● Try it:
Word for word, please restate the line containing "nc.vector.tensor_scalar(diag[:, ds(i *" and all the lines that follow it to the end of the data.

● Records from a collection:
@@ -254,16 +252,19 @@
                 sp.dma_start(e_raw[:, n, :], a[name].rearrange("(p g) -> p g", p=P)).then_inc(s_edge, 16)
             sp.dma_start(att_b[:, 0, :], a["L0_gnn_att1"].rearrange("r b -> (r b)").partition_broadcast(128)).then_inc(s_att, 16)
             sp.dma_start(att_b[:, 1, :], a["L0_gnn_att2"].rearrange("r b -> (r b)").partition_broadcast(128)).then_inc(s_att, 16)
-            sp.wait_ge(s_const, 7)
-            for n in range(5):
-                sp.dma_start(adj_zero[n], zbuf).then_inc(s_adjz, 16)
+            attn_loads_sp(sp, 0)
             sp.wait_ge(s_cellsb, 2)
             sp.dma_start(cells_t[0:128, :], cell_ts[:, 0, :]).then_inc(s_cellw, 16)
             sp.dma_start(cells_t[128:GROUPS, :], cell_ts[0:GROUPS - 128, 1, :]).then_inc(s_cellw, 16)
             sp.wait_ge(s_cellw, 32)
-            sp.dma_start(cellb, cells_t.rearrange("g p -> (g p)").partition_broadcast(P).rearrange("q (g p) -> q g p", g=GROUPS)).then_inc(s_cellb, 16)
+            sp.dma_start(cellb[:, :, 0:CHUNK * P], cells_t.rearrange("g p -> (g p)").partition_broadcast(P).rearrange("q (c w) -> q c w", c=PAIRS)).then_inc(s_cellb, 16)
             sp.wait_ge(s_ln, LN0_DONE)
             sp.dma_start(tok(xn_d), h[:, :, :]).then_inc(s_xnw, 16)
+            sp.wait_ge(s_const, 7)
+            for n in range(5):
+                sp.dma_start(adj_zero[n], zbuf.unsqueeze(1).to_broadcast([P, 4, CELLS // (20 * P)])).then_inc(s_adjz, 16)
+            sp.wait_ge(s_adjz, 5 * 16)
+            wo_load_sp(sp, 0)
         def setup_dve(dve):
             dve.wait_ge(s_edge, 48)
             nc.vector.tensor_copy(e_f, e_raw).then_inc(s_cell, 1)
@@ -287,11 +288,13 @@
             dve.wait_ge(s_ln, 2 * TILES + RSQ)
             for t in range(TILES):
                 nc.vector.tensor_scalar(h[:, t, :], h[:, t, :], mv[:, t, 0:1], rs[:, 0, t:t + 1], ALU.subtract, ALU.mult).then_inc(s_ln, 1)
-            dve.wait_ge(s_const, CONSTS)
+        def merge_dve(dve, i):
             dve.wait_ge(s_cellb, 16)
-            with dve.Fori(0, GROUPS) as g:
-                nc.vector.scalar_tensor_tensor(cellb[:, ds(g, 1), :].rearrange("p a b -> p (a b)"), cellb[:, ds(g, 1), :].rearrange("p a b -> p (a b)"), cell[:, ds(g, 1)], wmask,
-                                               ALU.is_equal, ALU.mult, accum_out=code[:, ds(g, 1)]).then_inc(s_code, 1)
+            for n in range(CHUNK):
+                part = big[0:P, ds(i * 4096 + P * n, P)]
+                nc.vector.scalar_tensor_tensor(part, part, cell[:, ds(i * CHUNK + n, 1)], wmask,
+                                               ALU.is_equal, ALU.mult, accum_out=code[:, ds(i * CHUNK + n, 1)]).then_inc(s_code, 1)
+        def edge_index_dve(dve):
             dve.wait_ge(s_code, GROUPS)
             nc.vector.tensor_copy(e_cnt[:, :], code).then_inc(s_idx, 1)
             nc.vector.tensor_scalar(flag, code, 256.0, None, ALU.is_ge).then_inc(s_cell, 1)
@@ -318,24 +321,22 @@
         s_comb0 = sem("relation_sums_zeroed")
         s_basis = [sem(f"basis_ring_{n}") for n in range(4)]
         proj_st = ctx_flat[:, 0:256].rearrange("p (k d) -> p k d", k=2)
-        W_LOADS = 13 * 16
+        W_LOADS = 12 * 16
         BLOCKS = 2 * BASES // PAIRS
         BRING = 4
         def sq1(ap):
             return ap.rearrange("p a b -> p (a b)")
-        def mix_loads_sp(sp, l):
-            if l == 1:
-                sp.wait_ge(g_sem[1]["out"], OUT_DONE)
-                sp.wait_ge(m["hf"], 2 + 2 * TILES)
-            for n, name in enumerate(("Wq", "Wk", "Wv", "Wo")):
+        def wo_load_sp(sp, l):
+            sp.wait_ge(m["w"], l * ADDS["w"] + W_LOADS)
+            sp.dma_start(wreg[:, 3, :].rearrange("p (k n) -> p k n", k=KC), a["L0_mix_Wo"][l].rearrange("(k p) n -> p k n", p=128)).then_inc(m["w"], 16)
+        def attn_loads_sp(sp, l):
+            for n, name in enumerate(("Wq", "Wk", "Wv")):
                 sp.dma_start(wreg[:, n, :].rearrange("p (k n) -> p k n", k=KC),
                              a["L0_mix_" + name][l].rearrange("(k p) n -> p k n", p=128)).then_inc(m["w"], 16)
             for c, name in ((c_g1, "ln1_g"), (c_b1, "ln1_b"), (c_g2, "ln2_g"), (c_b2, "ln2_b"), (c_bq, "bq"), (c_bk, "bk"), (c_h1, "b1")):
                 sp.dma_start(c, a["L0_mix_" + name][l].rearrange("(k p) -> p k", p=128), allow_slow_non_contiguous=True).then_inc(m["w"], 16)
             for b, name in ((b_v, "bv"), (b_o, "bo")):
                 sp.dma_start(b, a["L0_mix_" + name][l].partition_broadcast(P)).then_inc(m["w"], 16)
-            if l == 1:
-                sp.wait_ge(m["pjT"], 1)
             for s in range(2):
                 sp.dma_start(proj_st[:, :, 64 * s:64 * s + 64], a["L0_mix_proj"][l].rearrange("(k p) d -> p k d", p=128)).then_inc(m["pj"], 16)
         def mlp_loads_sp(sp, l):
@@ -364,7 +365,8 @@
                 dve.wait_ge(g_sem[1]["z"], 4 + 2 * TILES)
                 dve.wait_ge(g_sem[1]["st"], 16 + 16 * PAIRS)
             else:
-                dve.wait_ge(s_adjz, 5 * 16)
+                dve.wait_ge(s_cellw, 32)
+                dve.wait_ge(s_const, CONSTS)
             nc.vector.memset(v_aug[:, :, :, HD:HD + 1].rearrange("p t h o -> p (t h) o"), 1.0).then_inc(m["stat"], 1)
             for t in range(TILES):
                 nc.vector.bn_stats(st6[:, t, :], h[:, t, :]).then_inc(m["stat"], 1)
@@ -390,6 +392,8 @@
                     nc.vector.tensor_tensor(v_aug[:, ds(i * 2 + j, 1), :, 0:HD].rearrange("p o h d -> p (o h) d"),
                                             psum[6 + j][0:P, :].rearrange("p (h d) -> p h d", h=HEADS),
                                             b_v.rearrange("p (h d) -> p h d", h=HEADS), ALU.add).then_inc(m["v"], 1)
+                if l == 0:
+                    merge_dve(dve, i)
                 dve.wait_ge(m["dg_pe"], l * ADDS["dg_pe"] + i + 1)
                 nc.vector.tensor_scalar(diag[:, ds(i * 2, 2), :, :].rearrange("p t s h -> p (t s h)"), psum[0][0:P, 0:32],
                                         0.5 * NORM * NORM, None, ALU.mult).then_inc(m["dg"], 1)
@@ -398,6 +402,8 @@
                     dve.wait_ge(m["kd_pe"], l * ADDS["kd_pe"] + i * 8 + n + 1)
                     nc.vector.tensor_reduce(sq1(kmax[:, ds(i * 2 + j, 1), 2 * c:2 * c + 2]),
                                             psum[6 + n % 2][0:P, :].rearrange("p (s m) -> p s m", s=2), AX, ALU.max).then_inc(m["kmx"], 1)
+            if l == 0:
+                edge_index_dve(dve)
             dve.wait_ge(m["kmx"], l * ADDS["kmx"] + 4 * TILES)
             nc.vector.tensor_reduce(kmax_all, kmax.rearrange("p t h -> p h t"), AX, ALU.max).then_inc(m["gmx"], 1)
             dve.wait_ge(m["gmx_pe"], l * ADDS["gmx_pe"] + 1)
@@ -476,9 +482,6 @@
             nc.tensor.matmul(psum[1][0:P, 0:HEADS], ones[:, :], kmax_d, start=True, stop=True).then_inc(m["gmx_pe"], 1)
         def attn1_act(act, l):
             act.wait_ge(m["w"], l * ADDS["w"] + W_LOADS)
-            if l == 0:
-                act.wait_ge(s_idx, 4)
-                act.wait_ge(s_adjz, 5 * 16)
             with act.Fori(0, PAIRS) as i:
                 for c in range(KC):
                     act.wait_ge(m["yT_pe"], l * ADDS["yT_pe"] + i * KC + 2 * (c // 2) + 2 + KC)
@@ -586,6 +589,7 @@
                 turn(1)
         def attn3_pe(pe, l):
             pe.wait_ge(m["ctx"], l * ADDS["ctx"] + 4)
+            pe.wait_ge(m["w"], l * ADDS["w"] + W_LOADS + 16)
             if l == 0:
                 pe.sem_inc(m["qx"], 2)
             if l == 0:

● Task solution:
                 nc.vector.tensor_scalar(diag[:, ds(i * 2, 2), :, :].rearrange("p t s h -> p (t s h)"), psum[0][0:P, 0:32],
                                         0.5 * NORM * NORM, None, ALU.mult).then_inc(m["dg"], 1)
@@ -398,6 +402,8 @@
                     dve.wait_ge(m["kd_pe"], l * ADDS["kd_pe"] + i * 8 + n + 1)
                     nc.vector.tensor_reduce(sq1(kmax[:, ds(i * 2 + j, 1), 2 * c:2 * c + 2]),
                                             psum[6 + n % 2][0:P, :].rearrange("p (s m) -> p s m", s=2), AX, ALU.max).then_inc(m["kmx"], 1)
+            if l == 0:
+                edge_index_dve(dve)
             dve.wait_ge(m["kmx"], l * ADDS["kmx"] + 4 * TILES)
             nc.vector.tensor_reduce(kmax_all, kmax.rearrange("p t h -> p h t"), AX, ALU.max).then_inc(m["gmx"], 1)
             dve.wait_ge(m["gmx_pe"], l * ADDS["gmx_pe"] + 1)
@@ -476,9 +482,6 @@
             nc.tensor.matmul(psum[1][0:P, 0:HEADS], ones[:, :], kmax_d, start=True, stop=True).then_inc(m["gmx_pe"], 1)
         def attn1_act(act, l):
             act.wait_ge(m["w"], l * ADDS["w"] + W_LOADS)
-            if l == 0:
-                act.wait_ge(s_idx, 4)
-                act.wait_ge(s_adjz, 5 * 16)
             with act.Fori(0, PAIRS) as i:
                 for c in range(KC):
                     act.wait_ge(m["yT_pe"], l * ADDS["yT_pe"] + i * KC + 2 * (c // 2) + 2 + KC)
@@ -586,6 +589,7 @@
                 turn(1)
         def attn3_pe(pe, l):
             pe.wait_ge(m["ctx"], l * ADDS["ctx"] + 4)
+            pe.wait_ge(m["w"], l * ADDS["w"] + W_LOADS + 16)
             if l == 0:
                 pe.sem_inc(m["qx"], 2)
             if l == 0:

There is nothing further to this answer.